> [SUPPLIED INFORMATION]:
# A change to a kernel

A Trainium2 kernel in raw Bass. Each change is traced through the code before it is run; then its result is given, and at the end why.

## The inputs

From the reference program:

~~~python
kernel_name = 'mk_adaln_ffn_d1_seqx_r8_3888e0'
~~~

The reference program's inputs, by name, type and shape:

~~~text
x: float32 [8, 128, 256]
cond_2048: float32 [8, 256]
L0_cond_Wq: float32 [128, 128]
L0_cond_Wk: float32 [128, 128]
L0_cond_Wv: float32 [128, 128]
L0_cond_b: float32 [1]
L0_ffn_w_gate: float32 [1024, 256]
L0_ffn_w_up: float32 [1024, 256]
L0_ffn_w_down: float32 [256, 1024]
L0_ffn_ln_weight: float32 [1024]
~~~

> [PROBLEM TO WORK ON]:
Please transcribe, exactly and with nothing added, the lines from the first line of the material above through the line that contains "L0_cond_Wv: float32 [128, 128]".

> [ANSWER SECTION]:
# A change to a kernel

A Trainium2 kernel in raw Bass. Each change is traced through the code before it is run; then its result is given, and at the end why.

## The inputs

From the reference program:

~~~python
kernel_name = 'mk_adaln_ffn_d1_seqx_r8_3888e0'
~~~

The reference program's inputs, by name, type and shape:

~~~text
x: float32 [8, 128, 256]
cond_2048: float32 [8, 256]
L0_cond_Wq: float32 [128, 128]
L0_cond_Wk: float32 [128, 128]
L0_cond_Wv: float32 [128, 128]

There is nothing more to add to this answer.